L’œuvre complète du cinéaste géorgien, dont il a lui-même supervisé la restauration avant son décès en décembre 2023, est mise à l’honneur dans un précieux coffret.
Dans la chasse aux papillons (1992), le fantôme d’un officier russe fumeur revient rendre visite à sa veuve endormie et lui laisse une cigarette. Le fantôme était Iosseliani, et un an après sa mort en décembre 2023, le voici qui dépose sous notre sapin ce précieux coffret Blu-ray, accompagné de son œuvre dont il a pu superviser la restauration. Iosseliani, cinéaste géorgien, burlesque minimaliste, poète pince-sans-rire, observateur espiègle et inventif de ses contemporains, en fiction comme en documentaire, dans son pays ou en France et corps comique lui-même (évidemment de le voir chevaucher un appartement à vélo en regardant furtivement Sept Pièces pour le cinéma noir et blanc, en 1982). Un cinéma sur les questions essentielles du cinéma, de l’humour et de la science : le - et la gravité. Un cinéma discrètement alcoolisé comme celui de son confrère Kaurismäki, mais qui n’a jamais eu de mauvais vin. Aquarelle (1958), son film d’étudiant, plante le décor de ce monde égalitaire (un couple de prolétaires se dispute et se réconcilie dans un musée, en proie au choc esthétique devant les tableaux), entre bourgeois et pauvres, entre son et musique (on ne soulève jamais notre voix pour quoi que ce soit chez Iosseliani, nous respectons le silence). Le cinéaste célèbre son pays et sa culture (Vieilles chansons géorgiennes, en 1969, célébration silencieuse du chant polyphonique local), mais sa discrète subversion lui attire les foudres des censeurs soviétiques, rendant notamment invisible son premier chef-d’œuvre. Il était une fois un merle chantant (1970), plus dolce vita italienne que réaliste communiste, où trente-six heures dans la vie d’un percussionniste courant et rêveur, à contre-courant de tout – du - et du système.

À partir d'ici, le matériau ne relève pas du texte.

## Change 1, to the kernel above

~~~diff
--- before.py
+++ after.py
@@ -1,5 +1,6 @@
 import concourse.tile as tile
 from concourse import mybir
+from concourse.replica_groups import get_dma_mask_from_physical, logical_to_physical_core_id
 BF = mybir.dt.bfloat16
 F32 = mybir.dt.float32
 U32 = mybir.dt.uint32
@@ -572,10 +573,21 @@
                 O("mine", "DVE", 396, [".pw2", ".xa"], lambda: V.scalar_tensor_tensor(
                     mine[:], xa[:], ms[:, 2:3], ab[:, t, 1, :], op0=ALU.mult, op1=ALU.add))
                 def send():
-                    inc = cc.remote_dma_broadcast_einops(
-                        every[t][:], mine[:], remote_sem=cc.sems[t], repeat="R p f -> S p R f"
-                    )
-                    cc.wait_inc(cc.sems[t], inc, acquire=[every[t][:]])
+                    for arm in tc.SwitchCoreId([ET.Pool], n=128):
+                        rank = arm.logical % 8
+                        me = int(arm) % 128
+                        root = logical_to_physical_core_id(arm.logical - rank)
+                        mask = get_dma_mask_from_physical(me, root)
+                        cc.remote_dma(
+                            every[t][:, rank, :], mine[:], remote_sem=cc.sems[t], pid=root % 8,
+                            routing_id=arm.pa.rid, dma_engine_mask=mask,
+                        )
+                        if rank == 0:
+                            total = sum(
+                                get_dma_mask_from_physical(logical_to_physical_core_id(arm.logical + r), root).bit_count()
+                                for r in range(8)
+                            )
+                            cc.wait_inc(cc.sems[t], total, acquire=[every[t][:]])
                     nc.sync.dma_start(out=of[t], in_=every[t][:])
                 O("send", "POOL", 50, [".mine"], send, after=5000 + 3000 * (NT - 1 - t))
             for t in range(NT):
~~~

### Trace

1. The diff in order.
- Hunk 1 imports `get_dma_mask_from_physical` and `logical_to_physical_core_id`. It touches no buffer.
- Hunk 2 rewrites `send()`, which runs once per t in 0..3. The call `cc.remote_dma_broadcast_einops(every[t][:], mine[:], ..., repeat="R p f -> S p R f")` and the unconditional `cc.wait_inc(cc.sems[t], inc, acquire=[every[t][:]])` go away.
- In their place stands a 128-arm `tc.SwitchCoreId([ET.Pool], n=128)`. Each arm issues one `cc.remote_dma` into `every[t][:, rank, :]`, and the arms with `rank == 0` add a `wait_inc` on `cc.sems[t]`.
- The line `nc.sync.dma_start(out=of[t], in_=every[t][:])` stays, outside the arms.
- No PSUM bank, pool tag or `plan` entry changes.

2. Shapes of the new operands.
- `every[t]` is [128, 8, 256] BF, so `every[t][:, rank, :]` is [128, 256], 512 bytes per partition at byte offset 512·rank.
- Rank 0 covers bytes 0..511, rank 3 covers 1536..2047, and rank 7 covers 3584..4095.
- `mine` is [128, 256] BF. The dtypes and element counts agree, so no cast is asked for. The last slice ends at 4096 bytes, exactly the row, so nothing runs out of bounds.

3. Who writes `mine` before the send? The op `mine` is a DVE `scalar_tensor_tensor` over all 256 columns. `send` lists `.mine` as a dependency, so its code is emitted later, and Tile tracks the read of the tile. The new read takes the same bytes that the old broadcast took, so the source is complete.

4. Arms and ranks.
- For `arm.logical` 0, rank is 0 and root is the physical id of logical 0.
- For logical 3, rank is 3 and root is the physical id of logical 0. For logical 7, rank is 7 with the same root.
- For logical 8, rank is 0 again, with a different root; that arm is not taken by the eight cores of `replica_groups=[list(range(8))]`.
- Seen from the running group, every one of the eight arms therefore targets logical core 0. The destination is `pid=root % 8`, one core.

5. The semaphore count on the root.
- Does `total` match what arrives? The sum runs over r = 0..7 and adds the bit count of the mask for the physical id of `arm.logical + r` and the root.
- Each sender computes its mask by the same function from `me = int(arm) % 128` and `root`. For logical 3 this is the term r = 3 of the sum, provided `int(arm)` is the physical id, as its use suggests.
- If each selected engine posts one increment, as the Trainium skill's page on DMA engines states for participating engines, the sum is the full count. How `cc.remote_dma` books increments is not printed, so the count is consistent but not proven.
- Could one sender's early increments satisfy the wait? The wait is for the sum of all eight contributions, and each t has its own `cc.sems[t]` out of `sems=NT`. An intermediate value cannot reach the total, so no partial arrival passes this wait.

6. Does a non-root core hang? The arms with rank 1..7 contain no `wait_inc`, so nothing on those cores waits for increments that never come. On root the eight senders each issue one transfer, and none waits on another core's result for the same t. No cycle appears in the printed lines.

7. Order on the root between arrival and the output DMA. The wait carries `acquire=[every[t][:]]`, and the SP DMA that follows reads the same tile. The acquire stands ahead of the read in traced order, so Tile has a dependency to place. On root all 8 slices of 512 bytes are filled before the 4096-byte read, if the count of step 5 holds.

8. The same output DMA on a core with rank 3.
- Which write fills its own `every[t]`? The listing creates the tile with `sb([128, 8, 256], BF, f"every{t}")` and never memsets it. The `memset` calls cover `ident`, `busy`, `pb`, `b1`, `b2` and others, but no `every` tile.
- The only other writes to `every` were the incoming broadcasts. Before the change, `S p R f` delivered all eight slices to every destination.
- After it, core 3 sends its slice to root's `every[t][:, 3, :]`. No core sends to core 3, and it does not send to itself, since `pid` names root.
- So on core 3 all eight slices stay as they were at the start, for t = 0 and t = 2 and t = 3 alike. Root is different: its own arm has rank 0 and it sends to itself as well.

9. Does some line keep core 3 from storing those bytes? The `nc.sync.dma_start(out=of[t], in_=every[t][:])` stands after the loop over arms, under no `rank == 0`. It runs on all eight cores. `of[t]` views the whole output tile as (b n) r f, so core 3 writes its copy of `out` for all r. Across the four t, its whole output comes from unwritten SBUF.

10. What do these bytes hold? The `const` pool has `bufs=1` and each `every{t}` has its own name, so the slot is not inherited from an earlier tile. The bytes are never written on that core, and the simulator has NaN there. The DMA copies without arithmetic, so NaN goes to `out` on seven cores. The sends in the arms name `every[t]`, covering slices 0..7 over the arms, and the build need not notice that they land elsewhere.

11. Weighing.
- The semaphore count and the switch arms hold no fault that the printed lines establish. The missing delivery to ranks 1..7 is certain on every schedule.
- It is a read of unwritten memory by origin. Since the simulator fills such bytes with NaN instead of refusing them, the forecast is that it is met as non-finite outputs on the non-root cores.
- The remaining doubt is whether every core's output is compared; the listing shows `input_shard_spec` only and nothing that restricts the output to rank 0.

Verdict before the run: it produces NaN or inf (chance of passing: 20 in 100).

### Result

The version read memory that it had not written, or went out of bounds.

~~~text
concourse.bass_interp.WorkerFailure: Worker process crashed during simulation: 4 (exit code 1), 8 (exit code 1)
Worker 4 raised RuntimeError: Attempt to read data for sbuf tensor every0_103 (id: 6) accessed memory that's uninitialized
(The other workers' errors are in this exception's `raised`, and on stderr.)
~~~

Contraint à l’exil, Iosseliani choisit, à la fin des années 1970, de s’installer en France, patrie des Films de Marcel Carné qu’il chérit. Cela lui permet d’élargir ses possibilités (filmer la culture basque en Pays Basque, en 1983, et les moines de Un petit monastère en Toscane, en 1988, comme pour mieux retrouver les échos nostalgiques de sa Géorgie), mais sans jamais rétrécir sa moralité (l’étonnant Et la lumière était, en 1989, tourné dans un village sénégalais, mais où le cinéaste a préféré les coffrets muets aux sous-titres pour ne pas distraire le spectateur). Ses films « français », peu de stars mais riches en amis, réinventent Paris (les Favoris de la Lune, en 1983, Adieu, plancher de vache ! en 1999), dessinent des croisements et des chutes inévitables (Chantrapas, dans 2010 ; Chanson d’hiver, en 2015), élégamment absurdes, des personnages parce que le « Le drame du monde est l’intersection des désirs ». Face à Tati, contrôleur méticuleux du trafic comique de ses personnages, Iosseliani a filmé avec une fausse nonchalance mais la vraie précision d’un ancien étudiant en mathématiques et en musique – il faut le voir à l’œuvre sur le making-of de lundi matin (2002), se plaignant de devoir aller travailler, mais concentré sur le décor. Alors que tous les regards sont tournés vers son pays, nous devons revoir son Seul, Géorgie (1994), long documentaire télévisé sur les deux mille ans d’histoire de son pays natal. Et Jardins en automne (2006), déclin et renaissance par la paresse d’un ministre, à l’heure où on se demande si on aura de la neige et un gouvernement pour Noël.